Finally PHP 5.5 is here

Yes, the pun is intended. With the release of the first PHP5.5 alpha support for the finally keyword is now supported. Earlier I wrote that I think PHP has a lot of catching up to do compared with other languages like Python, Java and C#. Now it looks like that is going to happen with the new coming release of PHP 5.4.

Finally keyword

There is not much to explain 🙂 Everyone who has experience in Java or other bug OO languages already know what is does.

try {
    // Do something
} catch(Exception $e) { 
    // Catch the exception that happens
} finally { 
    // Always execute after handling the exception or when no exception has occured
}

Yield keyword and generators

To explain the need for generators I’ve modified the Python example to PHP. Suppose we want to make a list of numbers where we want to iterate through. The following function could be an (naive) implementation.

function gen($n) {
  $result = array();
  $num = 0;
  while ($num < $n) {
    $result[] = $num;
    $num += 1;
  }
  return $result;
}

This code builds an array with a list of numbers from 0 to $n. The function returns the array and that array can be used in an foreach. It works but when using large numbers for $n the memory usage also increases. For $n = 100000 I have recorded a memory usage of 14mb. And for $n = 1000000 I get an “allowed memory size of 134217728 bytes exhausted”. This is because we store all numbers in memory and after that is done we start using the numbers.

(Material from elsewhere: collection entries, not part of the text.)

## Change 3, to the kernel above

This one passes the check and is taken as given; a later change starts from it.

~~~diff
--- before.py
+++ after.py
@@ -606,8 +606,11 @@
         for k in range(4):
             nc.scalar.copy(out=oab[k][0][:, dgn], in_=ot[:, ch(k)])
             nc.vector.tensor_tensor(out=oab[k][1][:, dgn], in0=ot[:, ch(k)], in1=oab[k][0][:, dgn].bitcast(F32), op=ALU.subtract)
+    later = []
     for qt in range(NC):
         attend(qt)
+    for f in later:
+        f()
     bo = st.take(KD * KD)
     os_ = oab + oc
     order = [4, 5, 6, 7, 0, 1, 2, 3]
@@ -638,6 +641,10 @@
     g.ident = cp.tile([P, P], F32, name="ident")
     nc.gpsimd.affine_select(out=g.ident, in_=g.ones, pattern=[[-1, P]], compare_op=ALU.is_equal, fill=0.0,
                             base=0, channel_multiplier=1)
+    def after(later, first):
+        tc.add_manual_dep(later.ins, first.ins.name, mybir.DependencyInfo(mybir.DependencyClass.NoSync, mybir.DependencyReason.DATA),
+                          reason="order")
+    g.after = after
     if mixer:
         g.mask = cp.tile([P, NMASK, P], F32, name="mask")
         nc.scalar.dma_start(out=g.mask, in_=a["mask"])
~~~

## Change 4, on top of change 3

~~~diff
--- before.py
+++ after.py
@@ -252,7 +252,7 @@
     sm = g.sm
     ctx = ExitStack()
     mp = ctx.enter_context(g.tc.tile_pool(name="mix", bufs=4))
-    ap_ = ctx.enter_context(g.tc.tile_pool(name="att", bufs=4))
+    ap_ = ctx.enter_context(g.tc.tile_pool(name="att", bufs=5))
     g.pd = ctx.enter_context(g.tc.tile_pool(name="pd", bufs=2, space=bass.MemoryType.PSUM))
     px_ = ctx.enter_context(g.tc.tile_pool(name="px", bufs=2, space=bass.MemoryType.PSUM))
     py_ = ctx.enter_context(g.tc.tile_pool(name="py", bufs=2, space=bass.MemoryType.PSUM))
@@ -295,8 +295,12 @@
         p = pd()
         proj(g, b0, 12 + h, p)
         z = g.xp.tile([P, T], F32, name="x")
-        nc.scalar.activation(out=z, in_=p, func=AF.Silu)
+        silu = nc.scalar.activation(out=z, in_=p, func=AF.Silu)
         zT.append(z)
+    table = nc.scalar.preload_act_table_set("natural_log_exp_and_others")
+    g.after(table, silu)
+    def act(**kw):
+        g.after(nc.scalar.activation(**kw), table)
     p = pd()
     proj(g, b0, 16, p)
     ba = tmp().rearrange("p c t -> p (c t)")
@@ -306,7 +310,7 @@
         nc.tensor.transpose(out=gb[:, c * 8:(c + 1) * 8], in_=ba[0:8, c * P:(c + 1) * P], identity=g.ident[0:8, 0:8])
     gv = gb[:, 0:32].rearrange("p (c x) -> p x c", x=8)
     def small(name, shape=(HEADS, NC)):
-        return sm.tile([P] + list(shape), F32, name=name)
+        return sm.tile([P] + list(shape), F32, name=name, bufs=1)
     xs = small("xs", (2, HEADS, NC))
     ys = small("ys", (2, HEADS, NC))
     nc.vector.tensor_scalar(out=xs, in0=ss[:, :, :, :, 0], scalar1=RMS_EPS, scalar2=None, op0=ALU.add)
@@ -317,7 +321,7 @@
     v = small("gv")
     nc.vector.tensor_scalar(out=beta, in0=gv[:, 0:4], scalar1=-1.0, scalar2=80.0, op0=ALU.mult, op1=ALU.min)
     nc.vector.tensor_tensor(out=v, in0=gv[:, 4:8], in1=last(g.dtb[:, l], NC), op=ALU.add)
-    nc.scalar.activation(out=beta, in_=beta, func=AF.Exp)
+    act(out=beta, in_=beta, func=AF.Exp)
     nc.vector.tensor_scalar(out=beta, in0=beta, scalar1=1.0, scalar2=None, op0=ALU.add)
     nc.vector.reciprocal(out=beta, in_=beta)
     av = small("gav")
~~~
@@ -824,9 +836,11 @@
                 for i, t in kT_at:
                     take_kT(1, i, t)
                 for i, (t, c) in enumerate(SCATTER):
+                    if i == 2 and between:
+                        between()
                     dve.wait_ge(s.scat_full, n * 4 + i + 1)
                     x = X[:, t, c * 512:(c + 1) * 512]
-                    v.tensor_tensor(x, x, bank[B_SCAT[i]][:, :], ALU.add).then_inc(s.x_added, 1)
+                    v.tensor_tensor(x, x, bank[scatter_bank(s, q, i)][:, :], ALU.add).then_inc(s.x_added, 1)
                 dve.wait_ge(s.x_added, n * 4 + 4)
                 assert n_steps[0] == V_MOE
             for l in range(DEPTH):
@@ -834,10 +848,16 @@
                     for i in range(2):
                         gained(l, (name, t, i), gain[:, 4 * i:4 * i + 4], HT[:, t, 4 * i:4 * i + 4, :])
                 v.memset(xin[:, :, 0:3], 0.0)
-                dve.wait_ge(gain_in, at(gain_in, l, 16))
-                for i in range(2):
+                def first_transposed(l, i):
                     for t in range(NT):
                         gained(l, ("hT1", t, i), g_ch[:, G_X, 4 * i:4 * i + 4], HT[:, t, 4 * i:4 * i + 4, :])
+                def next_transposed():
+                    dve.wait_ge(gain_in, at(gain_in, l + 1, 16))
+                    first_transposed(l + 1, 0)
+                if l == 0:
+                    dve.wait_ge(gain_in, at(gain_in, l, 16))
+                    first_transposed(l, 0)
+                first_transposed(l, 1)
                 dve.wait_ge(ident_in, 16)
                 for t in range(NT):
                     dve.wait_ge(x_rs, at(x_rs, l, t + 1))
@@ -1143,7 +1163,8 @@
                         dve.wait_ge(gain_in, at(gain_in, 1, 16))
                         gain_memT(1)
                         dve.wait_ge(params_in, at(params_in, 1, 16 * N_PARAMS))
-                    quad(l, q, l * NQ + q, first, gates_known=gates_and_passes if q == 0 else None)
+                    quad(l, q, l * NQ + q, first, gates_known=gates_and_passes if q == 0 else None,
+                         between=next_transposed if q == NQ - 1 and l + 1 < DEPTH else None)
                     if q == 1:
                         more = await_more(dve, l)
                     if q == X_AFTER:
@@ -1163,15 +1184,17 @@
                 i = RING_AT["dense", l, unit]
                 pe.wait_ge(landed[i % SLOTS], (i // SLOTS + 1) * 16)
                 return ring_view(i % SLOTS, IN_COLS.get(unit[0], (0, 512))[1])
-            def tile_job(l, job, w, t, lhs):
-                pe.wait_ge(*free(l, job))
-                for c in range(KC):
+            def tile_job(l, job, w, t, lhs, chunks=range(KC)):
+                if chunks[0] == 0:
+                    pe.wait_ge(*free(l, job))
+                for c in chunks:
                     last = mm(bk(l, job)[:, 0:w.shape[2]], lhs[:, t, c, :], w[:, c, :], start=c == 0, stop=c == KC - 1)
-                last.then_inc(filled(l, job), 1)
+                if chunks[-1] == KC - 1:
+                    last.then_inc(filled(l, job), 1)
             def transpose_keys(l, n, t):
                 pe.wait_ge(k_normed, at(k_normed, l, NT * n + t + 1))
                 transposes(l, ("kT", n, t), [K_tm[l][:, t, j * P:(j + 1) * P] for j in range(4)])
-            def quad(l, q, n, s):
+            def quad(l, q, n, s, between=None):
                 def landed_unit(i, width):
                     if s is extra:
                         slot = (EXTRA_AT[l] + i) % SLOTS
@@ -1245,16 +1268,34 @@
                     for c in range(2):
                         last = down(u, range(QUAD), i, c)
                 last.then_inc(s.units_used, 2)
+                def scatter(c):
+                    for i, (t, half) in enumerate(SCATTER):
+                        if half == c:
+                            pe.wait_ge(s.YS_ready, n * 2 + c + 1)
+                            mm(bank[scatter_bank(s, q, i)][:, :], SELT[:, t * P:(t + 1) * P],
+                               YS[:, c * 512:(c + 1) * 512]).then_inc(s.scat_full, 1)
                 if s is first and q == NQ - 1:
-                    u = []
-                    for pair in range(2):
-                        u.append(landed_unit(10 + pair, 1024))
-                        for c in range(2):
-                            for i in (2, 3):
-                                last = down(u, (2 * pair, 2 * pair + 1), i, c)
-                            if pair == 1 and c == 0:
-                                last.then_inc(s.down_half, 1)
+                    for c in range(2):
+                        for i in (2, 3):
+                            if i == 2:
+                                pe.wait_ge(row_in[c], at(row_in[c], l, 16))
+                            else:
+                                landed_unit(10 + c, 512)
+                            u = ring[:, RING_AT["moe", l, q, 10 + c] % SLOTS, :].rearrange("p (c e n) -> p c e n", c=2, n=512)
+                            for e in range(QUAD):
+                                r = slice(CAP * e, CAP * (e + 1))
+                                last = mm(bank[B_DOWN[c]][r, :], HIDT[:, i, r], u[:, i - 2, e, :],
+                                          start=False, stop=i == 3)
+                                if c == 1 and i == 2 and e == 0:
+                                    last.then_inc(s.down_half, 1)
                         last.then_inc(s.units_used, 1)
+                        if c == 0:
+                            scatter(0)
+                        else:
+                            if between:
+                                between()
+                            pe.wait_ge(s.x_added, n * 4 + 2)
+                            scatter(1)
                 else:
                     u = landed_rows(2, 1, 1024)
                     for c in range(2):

With generators we can create a better and memory friendly solution to this problem. The structure is still the same but instead of filling the array we use the new keyword yield to use the numbers directly.

function gen($n) {
  $num = 0;
  while ($num < $n) {
    yield $num;
    $num += 1;
  }
}

In this foreach we can use the generator.

foreach(gen(10000000) as $key => $val) {
        echo $key . "n";
}

When using a generator in this example the memory usage decreases because PHP don’t stores the whole array into memory but uses a value en then returns the allocated memory because the value is not needed anymore or reuses it for another value. So it is a very nice addition to PHP and could be very usable when iterating through large datasets and avoid writing the same iterator class every time.

Those two changes are the largest and most important additions to PHP 5.5 in my opinion but there is more to come as PHP 5.5 has only it’s first alpha release.